A hierarchical key assignment scheme is an algorithm for assigning cryptographic keys to users. Consider a set of users that needs to communicate securely. Using the assigned secret key and public information, a user should be able to compute the key of any user that is lower in the partially ordered hierarchy.
There are two main contributions of this paper. First is the addition of the time parameter to the problem. Assigned keys have a limited life. Second is the provision of formal security proofs. The two security goals considered are key indistinguishability and key recovery.
Two types of adversaries are considered: static and adaptive. A static adversary is given access to all public information and the private information of every user who is not allowed to compute the key under attack. “An adaptive adversary is [given access to] all public information as well as all private information of a number of users of its choice.” There is a proof that these types of adversaries are equivalent (in polynomial time), so only static adversaries need to be considered.

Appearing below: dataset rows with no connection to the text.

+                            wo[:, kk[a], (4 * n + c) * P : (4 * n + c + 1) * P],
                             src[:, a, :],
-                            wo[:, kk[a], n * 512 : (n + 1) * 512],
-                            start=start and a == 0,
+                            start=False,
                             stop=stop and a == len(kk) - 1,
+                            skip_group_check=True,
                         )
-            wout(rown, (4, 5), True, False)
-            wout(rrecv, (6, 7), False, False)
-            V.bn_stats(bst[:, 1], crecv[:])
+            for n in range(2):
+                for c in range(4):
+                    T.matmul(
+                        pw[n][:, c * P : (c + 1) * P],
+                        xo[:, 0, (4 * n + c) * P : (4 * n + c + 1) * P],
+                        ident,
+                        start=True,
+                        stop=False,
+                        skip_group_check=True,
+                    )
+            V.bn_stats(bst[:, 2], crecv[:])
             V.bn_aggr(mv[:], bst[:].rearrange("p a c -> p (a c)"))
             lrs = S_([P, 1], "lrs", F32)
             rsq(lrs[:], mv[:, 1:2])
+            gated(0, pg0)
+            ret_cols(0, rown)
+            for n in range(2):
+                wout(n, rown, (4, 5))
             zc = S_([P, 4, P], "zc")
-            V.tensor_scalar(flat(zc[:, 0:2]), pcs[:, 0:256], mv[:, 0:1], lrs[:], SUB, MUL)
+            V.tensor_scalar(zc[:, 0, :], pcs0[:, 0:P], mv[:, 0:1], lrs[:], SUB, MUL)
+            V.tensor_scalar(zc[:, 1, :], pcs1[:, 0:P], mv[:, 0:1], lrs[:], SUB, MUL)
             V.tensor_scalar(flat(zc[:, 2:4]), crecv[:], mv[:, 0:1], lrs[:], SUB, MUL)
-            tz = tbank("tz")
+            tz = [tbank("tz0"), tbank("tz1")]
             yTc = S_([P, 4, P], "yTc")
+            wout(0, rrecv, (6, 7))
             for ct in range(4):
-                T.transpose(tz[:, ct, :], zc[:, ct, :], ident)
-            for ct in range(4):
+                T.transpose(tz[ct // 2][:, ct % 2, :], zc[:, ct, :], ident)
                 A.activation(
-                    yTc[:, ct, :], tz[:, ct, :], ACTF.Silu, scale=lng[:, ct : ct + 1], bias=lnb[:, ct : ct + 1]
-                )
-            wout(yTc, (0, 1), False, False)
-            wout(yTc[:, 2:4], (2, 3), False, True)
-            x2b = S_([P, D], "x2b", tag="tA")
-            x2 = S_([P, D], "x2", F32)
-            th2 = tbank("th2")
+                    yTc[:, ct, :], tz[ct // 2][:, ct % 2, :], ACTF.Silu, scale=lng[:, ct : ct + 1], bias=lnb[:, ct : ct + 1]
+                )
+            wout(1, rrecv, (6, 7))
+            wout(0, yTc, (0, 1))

The naive approach to “a time-bound hierarchical key assignment scheme [is] obtained by applying an [ordinary] key assignment scheme ... to each time period.” This approach has three drawbacks. First, users need to store a private key for each time period. Second, the amount of public information depends on both the number of hierarchical classes and the number of time periods. Third, “the key derivation procedure is expensive.”

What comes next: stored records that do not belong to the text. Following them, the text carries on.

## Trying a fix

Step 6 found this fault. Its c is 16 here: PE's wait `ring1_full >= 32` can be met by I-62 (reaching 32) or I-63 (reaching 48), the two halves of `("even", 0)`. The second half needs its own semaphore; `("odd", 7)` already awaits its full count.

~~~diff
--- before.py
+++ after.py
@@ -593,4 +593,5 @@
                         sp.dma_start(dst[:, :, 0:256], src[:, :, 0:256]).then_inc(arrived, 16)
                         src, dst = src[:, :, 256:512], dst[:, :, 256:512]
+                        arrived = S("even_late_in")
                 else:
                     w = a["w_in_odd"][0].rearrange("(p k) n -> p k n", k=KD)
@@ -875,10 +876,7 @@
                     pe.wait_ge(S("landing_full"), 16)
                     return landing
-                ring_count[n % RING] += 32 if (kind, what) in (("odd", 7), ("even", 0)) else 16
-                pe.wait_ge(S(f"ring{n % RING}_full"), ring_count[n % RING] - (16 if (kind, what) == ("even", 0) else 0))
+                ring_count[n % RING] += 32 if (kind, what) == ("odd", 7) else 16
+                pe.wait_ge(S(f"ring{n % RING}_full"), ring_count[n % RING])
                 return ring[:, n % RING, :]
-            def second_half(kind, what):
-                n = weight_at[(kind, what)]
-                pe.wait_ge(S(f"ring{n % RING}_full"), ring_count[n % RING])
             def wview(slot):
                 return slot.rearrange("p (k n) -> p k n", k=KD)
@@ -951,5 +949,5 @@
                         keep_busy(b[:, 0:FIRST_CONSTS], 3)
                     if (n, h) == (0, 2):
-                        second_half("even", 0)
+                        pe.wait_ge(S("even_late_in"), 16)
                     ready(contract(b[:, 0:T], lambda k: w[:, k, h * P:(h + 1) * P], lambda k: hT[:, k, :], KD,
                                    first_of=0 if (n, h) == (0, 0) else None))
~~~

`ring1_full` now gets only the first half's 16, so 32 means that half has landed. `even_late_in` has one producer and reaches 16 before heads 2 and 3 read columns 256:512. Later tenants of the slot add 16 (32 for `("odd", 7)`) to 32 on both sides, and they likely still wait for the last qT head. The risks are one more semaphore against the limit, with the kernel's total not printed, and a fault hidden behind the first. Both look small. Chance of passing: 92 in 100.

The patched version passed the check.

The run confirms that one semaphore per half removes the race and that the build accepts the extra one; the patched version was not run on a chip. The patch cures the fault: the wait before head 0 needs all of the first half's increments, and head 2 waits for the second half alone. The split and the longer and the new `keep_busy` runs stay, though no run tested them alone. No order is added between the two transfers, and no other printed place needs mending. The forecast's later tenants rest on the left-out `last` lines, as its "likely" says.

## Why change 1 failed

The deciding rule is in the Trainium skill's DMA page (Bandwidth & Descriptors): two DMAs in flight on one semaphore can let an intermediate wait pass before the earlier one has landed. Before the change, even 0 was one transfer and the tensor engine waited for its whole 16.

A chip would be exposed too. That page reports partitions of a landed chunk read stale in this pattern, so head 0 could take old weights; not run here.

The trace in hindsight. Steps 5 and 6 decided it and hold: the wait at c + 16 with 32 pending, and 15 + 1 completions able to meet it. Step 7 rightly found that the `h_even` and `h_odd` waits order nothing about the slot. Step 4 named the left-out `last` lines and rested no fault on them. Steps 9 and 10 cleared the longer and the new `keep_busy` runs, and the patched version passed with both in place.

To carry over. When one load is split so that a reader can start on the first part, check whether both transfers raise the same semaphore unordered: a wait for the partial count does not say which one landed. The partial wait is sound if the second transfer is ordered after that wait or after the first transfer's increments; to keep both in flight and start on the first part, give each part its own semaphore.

The authors present two key assignment schemes. The first, a two-level encryption-based construction (TLEBC), addresses the first and third drawbacks, mentioned above. The second key assignment scheme, a two-level pairing-based construction (TLPBC), addresses the second and third drawbacks. The existence of a time-based hierarchical key assignment scheme that addresses all three drawbacks at the same time remains an open problem.
The paper has an extensive bibliography and a table comparing the computational complexity of the presented schemes with a few others in the literature. The definitions and mathematical proofs used are complex.